Hans Havlicek: Mathematical Cartography
This is a series of lectures and exercises for students of Mathematics or Descriptive Geometry. We present the mathematical background that is used when mapping the (round) surface of the earth to a (flat) plane.

The earth: Nov. 11th, 2000 at 16:00 UTC

The Earth and Mathematics
For the purposes of geography it is usually sufficient to assume that the earth is a sphere; this point of view is also adopted in our lectures.
In geodesy, however, the oblateness of the earth at the poles has to be taken into account. So an ellipsoid of revolution is taken as a mathematical model of the earth.
Neither a sphere nor an ellipsoid can be mapped in a plane without distortion. The theory of distortion is a central part of these lectures on mathematical cartography.
It seems that most people are not aware of the fact that the maps in their atlases are based upon a discipline of higher mathematics, called differential geometry.


Course
1. Introduction
 Mathematical models of the earth
 Earth and sun: tropics and polar circles
 Spherical coordinates (longitudinal and latitudinal circles)
 Basic differential geometry of curves and surfaces

Equidistant projection on a cylinder

2. Conical Projections
 Conical, azimuthal, and cylindrical projections
 Equidistant projections
 The theory of distortion I: Distances (Tissot's indicatrix)
 Conformal projections in general
 Conformal conical projections
 Stereographic projection
 Mercator's conformal cylindrical projection
 The theory of distortion II: Angles
 Equalarea projections in general
 Lambert's equalarea conical, azimuthal and cylindrical projections
 The theory of distortion III: Areas
 Perspective projections in general
 Gnomonic projection


3. Pseudoconical Projections
 Pseudoconical and pseudocylindrical projections
 Bonne, StabWerner, and Sanson
 Mollweide's projection
 Modifying a map projection
 Affine linear combination of maps: Eckert V (pseudocylindrical)


4. The Aspect
 Normal aspect
 Transverse aspect
 Oblique aspect
 Transformation formulas.
Lecture Notes
Lecture notes (Formelsammlung Kartenentwürfe, mit zahlreichen Illustrationen / Formulas for Map Projections, in German, with many illustrations) can be downloaded from my page on Publications.


Illustrations
All map projections that are exhibited in these lectures (and many more) can be found in our Picture Gallery of Map Projections.

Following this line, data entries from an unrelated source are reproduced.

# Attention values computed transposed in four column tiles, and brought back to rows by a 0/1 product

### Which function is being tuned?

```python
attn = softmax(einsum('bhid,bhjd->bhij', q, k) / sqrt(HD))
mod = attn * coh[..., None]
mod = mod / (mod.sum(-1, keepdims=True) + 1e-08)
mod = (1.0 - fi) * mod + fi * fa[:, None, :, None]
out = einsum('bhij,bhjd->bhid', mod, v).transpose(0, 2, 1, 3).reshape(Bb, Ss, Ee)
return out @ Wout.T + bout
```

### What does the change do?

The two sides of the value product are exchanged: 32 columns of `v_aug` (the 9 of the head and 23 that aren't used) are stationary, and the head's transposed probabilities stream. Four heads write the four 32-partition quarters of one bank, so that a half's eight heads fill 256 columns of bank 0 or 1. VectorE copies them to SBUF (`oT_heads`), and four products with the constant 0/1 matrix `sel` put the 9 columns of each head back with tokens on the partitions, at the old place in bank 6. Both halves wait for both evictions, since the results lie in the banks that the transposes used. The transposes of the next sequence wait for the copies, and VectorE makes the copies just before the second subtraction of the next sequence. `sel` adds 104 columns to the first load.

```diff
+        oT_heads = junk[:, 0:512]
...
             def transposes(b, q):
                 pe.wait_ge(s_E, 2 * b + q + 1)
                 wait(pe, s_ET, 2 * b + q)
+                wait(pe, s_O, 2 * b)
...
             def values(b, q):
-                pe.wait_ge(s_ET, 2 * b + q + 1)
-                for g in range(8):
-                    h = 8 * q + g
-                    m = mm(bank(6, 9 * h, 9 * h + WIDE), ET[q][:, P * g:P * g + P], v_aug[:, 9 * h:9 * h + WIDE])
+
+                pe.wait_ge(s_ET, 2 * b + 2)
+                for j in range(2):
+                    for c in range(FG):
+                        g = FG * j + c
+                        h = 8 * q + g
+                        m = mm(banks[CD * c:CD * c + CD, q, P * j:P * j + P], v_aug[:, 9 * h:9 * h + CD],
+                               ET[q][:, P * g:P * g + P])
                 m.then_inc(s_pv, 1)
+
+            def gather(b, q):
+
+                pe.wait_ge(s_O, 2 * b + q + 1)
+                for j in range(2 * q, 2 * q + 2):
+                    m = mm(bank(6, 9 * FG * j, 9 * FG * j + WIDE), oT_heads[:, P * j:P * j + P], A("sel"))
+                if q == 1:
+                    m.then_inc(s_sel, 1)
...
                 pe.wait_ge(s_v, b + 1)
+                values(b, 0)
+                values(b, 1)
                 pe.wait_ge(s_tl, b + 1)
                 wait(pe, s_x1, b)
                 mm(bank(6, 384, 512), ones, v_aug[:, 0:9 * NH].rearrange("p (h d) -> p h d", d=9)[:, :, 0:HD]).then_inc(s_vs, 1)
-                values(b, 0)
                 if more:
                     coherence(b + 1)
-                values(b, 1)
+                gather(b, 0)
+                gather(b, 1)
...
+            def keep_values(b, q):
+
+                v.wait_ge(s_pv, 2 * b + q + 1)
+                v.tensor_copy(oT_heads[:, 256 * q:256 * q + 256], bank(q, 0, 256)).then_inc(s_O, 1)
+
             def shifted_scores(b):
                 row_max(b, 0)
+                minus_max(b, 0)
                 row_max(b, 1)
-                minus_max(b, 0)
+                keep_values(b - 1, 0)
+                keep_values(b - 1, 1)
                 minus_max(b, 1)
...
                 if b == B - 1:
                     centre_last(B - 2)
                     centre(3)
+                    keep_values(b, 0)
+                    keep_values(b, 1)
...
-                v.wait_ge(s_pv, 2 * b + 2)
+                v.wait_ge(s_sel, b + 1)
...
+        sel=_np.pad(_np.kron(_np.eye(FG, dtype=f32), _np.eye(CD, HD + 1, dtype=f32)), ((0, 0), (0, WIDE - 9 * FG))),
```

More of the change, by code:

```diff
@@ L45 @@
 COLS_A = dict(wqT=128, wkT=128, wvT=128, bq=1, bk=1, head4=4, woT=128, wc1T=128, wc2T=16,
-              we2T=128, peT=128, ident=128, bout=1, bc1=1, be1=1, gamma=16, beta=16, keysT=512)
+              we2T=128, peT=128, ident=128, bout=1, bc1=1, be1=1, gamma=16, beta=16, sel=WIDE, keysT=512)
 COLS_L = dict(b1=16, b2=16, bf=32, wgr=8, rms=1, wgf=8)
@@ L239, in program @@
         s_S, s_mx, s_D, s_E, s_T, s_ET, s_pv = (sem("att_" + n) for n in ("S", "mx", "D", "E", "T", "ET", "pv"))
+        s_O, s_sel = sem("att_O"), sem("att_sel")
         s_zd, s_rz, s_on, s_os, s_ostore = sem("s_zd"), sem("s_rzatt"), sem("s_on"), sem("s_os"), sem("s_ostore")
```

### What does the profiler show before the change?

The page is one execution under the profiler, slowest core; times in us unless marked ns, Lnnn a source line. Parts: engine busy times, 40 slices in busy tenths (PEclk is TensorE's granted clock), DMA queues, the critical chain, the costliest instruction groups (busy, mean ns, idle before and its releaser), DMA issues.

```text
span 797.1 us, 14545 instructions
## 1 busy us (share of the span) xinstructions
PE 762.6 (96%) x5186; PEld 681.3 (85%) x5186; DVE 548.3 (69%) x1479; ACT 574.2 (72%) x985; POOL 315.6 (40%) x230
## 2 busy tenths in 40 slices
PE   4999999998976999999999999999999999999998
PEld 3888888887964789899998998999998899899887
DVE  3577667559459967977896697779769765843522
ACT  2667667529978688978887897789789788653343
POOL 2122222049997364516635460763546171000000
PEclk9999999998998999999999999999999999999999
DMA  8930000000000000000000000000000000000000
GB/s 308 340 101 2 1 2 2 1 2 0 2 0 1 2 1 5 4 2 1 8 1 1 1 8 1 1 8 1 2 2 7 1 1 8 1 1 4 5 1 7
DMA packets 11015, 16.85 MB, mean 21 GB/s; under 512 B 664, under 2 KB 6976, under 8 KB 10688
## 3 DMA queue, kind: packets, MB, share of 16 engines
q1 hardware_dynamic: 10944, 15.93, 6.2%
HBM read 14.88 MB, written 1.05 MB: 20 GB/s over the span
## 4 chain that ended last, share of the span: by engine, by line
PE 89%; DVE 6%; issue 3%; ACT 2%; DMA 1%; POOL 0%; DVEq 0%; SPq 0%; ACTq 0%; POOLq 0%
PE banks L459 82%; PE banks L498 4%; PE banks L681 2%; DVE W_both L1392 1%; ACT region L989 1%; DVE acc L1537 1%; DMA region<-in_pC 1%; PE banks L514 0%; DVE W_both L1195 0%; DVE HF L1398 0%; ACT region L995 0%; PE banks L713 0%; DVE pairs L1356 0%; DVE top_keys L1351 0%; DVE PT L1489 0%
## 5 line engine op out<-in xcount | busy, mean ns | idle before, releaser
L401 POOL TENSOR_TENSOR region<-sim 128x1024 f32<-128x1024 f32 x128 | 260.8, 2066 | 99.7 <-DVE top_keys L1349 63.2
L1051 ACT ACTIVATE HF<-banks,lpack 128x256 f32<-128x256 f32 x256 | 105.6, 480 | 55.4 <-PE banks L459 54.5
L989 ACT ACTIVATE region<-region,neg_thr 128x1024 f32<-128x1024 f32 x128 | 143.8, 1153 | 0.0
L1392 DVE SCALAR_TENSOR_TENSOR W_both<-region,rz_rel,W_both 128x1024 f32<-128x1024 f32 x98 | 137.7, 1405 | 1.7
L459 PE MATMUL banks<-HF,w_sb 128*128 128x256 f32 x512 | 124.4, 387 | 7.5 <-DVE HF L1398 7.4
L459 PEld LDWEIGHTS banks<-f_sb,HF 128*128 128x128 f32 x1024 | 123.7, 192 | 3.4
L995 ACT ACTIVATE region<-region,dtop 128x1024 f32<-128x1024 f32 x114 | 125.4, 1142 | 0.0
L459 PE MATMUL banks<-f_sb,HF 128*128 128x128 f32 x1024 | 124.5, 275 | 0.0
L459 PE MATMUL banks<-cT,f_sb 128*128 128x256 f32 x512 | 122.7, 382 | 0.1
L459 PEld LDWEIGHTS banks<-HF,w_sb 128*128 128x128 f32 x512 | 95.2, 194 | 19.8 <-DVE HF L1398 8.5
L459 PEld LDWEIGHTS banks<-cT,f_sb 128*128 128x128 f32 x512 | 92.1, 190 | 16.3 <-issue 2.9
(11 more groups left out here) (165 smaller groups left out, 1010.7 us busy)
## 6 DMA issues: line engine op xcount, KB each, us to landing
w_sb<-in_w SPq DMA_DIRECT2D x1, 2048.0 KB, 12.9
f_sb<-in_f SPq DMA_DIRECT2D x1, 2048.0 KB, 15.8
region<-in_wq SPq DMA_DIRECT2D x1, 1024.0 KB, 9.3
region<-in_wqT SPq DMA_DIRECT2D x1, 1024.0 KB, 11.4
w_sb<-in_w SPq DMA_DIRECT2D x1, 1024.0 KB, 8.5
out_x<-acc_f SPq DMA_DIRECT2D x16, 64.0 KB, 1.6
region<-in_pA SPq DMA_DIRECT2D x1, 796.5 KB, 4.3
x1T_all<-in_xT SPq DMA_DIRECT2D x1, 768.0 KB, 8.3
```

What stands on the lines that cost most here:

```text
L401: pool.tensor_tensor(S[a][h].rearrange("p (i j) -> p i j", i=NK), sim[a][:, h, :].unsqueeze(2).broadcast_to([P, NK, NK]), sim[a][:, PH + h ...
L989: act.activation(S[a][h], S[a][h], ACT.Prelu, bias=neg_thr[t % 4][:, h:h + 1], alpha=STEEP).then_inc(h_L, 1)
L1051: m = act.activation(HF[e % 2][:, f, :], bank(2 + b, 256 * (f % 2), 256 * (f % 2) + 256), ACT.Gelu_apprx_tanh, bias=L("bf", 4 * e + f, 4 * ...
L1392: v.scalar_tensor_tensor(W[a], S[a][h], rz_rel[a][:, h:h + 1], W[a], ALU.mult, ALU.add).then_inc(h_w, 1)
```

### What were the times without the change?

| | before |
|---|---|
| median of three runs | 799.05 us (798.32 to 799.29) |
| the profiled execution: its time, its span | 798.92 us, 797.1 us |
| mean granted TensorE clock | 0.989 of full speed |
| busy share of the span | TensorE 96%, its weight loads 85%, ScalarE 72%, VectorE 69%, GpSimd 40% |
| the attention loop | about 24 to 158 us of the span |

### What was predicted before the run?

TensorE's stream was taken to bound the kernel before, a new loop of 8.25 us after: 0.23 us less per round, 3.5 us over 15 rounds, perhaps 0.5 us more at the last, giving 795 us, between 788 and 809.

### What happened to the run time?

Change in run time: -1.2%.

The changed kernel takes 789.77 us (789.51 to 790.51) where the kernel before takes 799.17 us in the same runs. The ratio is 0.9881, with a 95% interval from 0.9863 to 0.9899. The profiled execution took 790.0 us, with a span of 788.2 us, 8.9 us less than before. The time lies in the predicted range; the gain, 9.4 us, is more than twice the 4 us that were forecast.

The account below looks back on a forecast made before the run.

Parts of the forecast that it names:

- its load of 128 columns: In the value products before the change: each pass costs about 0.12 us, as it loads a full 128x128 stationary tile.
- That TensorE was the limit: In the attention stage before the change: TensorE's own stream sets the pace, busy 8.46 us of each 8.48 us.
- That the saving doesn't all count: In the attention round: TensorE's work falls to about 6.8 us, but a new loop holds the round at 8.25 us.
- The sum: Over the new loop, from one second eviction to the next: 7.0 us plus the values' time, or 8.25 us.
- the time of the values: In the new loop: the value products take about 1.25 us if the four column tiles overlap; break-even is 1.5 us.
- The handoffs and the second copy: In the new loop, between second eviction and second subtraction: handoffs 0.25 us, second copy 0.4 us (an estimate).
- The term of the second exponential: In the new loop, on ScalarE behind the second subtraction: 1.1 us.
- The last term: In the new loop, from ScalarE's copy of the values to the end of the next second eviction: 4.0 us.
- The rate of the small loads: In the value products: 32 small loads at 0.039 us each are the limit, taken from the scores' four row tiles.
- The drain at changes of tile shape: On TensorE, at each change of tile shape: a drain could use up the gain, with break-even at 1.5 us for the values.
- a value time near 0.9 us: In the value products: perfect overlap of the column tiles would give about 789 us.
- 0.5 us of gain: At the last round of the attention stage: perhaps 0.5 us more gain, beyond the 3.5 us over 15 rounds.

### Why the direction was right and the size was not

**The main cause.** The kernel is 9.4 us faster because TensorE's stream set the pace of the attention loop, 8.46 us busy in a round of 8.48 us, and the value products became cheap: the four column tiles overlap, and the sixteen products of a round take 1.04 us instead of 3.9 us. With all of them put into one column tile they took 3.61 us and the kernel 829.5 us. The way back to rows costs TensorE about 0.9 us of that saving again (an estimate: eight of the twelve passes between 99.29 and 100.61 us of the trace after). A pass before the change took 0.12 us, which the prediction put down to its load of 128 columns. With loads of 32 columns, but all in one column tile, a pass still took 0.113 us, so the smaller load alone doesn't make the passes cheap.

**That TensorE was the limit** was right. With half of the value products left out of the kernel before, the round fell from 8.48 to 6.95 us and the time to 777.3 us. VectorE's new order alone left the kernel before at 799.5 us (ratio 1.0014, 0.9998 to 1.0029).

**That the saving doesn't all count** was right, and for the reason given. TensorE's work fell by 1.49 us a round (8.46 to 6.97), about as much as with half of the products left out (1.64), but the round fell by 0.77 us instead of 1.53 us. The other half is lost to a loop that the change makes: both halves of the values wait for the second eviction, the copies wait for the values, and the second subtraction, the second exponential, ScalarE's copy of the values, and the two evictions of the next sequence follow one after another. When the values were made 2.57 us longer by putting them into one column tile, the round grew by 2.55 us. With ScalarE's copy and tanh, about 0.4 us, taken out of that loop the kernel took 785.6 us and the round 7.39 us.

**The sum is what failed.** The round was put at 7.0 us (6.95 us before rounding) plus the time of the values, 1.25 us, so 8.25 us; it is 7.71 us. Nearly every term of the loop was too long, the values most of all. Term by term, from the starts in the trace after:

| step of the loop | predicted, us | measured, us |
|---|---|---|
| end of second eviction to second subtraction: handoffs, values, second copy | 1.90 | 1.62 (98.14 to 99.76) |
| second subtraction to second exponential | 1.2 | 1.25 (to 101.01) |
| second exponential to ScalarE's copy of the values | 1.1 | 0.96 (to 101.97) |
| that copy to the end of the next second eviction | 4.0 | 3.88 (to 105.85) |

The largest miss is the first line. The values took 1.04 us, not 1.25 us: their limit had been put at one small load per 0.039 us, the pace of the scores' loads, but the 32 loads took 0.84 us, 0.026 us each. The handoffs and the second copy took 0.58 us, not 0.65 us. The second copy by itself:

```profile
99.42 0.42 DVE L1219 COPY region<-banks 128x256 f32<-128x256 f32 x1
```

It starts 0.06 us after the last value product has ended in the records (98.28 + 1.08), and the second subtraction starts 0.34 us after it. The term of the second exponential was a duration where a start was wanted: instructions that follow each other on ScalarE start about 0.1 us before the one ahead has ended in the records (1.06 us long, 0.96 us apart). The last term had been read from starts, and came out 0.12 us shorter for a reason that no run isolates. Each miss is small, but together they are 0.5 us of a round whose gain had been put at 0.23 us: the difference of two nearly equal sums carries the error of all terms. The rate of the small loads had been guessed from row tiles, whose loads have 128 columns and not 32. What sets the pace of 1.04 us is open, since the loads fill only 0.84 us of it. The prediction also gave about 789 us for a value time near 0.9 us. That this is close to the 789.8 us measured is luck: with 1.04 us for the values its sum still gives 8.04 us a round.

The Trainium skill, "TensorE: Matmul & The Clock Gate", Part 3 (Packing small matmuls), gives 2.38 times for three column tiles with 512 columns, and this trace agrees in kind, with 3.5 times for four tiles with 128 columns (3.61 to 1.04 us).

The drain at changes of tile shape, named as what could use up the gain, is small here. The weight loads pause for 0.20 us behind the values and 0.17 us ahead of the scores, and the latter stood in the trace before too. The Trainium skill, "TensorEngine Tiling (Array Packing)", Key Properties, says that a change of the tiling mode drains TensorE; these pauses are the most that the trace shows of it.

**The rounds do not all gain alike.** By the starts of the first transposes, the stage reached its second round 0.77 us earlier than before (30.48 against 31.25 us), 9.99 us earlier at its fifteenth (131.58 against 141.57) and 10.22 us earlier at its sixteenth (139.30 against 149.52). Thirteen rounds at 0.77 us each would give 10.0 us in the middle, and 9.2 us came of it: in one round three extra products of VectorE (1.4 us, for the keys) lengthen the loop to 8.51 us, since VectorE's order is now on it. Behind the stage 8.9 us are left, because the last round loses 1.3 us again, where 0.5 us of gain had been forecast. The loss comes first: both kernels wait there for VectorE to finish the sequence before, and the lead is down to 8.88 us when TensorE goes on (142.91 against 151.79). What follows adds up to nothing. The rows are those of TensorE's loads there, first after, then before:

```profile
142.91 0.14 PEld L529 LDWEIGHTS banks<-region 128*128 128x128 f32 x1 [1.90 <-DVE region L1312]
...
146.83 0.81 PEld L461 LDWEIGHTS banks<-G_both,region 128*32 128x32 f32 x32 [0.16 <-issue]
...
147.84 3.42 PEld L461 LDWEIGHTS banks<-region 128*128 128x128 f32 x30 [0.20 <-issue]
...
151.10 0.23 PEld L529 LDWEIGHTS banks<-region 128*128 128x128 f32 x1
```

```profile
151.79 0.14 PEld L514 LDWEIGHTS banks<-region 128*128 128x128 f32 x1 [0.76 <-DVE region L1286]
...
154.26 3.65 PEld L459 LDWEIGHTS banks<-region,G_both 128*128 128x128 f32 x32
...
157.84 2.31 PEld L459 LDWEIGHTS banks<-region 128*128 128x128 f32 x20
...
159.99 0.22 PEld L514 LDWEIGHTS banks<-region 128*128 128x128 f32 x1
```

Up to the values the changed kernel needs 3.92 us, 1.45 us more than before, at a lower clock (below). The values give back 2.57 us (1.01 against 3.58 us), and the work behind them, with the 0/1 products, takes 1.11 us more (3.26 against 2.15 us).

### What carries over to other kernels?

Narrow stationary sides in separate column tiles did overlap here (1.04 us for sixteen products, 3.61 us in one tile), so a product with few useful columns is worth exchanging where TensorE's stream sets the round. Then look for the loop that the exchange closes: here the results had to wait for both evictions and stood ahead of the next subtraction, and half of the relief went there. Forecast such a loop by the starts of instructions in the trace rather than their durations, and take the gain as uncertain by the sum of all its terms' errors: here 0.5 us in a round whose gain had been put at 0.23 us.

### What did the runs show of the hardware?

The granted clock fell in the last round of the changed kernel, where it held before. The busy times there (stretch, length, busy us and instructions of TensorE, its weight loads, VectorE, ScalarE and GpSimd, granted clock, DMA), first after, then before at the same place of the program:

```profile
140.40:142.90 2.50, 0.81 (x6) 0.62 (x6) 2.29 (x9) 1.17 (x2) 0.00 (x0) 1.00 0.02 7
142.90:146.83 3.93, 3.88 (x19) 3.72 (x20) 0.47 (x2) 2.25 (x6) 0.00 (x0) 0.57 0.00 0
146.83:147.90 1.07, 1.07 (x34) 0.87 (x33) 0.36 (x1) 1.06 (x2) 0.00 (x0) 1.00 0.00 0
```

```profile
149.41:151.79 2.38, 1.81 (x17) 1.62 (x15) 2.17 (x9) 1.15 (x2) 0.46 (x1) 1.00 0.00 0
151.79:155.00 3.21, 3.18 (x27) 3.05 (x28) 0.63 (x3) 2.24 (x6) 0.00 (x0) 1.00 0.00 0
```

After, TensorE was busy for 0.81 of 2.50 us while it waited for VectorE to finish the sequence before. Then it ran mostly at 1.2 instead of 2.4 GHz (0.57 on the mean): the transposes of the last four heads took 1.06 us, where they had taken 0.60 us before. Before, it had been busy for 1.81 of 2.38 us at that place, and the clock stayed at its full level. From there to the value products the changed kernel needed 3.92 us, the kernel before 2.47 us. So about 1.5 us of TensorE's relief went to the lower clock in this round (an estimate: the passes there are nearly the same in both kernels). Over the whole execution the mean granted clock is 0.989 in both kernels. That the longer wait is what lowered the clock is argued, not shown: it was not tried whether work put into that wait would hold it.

The following material has been prepared in part by one of my students, Harald Veronik, with the programme 'Maple V'.
From North to South. This sequence of images starts with the equidistant azimuthal projection onto the tangent plane at the north pole. This is gradually changed to
equidistant conical projections with the standard parallel moving towards the equator. So we arrive at the equidistant cylindrical projection. As the standard parallel moves further to the south, we finally obtain the equidistant azimuthal projection onto the tangent plane in the south pole.


Tissot's Indicatrix. An easy way of visualising the distortion of a map at a given point P is Tissot's indicatrix, which is an ellipse centred at P. If the indicatrix is a circle then the map is conformal (angle preserving) at P, otherwise the main axes of the ellipse give the directions of maximal and minimal distortion.
In our example you can see indicatrices for Sanson's projection. Here the image is undistorted (up to the scale) along the equator and the meridian 0° (Greenwich). It is worth noting that all indicatrices, though they of different shape, have the same area. This illustrates the fact that Sanson's projection is area preserving.